*EXERCISE GOAL*. Return every line in the entries below where the word "split" shows up.

Start of Block

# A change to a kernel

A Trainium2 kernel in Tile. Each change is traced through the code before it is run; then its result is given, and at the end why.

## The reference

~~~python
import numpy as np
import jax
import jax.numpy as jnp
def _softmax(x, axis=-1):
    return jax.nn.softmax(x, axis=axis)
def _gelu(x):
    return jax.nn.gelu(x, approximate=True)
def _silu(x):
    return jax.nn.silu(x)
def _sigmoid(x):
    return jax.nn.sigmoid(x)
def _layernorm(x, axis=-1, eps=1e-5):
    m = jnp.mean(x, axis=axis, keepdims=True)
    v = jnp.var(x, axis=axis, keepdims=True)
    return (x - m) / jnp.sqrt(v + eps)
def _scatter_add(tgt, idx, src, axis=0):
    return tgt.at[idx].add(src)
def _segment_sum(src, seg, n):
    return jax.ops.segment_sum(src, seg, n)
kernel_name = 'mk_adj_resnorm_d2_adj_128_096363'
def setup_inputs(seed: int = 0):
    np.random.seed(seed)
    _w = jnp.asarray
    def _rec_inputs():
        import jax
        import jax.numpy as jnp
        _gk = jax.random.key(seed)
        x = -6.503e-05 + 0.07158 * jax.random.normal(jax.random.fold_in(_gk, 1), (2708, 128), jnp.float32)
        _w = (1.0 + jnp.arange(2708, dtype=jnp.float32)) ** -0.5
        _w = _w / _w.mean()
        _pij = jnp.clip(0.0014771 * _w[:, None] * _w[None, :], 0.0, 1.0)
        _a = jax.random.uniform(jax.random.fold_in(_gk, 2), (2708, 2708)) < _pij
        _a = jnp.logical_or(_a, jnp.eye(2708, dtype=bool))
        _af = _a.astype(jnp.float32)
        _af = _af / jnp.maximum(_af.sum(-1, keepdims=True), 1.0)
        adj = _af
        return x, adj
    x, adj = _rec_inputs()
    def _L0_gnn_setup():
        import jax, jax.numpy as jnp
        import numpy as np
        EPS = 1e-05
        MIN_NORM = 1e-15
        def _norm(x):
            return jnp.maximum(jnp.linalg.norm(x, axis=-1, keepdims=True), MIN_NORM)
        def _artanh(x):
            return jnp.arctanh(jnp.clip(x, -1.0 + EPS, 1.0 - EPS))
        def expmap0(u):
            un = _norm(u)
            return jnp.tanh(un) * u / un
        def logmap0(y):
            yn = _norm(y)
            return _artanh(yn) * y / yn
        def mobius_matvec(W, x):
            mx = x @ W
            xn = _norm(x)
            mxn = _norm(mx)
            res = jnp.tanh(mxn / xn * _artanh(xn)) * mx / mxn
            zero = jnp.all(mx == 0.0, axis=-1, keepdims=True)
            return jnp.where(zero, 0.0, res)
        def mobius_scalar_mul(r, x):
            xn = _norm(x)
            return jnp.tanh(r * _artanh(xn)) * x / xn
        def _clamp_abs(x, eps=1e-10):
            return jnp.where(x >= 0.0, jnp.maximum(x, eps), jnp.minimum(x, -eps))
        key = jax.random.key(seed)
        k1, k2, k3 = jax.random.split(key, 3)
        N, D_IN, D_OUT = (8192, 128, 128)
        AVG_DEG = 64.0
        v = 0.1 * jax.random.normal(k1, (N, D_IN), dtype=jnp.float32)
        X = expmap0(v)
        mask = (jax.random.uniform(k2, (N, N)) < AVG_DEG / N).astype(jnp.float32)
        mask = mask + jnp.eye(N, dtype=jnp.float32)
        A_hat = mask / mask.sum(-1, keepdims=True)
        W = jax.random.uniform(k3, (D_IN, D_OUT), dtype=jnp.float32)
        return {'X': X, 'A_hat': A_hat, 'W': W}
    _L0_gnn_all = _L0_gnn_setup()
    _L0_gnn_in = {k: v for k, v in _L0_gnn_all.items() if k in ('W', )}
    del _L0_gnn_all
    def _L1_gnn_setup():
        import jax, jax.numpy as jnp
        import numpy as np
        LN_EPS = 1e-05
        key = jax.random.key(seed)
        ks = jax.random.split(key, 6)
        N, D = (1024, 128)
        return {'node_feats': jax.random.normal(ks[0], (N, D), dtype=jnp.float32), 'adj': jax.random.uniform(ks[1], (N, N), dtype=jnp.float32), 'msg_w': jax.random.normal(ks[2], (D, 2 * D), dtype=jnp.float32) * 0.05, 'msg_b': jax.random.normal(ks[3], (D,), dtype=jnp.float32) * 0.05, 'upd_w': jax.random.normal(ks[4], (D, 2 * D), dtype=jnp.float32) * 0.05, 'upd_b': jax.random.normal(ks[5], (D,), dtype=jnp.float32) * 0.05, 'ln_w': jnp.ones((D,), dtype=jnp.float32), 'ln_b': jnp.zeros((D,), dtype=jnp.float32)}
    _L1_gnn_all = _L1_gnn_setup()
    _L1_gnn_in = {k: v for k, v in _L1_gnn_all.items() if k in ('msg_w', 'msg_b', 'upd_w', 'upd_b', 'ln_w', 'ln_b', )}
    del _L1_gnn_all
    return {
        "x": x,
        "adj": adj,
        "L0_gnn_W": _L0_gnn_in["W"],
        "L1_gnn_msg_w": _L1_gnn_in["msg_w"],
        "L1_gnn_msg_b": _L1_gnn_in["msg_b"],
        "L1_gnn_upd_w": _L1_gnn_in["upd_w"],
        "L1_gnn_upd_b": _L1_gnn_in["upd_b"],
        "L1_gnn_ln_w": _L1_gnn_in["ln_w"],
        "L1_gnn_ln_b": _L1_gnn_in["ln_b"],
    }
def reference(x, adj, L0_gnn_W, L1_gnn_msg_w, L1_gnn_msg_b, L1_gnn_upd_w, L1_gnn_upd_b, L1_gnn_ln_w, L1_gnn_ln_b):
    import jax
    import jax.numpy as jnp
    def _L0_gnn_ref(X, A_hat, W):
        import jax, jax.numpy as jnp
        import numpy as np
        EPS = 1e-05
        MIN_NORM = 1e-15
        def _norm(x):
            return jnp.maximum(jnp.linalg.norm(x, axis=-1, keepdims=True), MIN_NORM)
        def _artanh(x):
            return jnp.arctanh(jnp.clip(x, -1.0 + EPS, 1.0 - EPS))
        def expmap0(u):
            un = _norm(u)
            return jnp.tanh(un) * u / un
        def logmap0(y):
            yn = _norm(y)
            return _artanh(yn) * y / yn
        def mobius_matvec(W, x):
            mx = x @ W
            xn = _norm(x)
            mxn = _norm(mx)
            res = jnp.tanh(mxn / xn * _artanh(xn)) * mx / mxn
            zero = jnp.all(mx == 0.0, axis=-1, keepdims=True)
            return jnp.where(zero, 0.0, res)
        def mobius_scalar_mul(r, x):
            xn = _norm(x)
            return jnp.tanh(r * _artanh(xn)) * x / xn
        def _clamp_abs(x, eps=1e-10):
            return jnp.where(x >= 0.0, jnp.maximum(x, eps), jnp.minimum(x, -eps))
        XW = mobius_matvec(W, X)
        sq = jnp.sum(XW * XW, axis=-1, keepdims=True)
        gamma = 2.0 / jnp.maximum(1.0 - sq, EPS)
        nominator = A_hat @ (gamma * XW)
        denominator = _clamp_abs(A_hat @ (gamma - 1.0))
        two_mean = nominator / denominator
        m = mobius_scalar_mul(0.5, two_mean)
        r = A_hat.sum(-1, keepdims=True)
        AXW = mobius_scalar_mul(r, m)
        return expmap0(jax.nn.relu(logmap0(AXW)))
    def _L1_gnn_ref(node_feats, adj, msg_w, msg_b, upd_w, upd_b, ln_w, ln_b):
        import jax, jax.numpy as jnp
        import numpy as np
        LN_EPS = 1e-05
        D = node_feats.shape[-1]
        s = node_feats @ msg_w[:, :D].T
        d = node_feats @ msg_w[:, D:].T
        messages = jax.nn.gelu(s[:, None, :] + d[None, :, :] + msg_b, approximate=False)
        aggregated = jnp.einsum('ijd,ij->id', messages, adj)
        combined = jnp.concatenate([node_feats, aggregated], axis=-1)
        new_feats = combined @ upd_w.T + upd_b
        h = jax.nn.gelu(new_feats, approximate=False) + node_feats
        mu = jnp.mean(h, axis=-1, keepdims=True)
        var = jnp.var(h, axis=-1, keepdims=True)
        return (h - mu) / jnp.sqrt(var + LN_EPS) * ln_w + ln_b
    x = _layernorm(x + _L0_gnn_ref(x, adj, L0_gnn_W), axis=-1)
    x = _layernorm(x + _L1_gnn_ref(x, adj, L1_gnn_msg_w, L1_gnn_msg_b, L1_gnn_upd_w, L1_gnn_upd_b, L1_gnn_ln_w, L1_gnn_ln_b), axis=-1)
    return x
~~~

End of Block

*COMPLETED EXERCISE*.
        k1, k2, k3 = jax.random.split(key, 3)
        ks = jax.random.split(key, 6)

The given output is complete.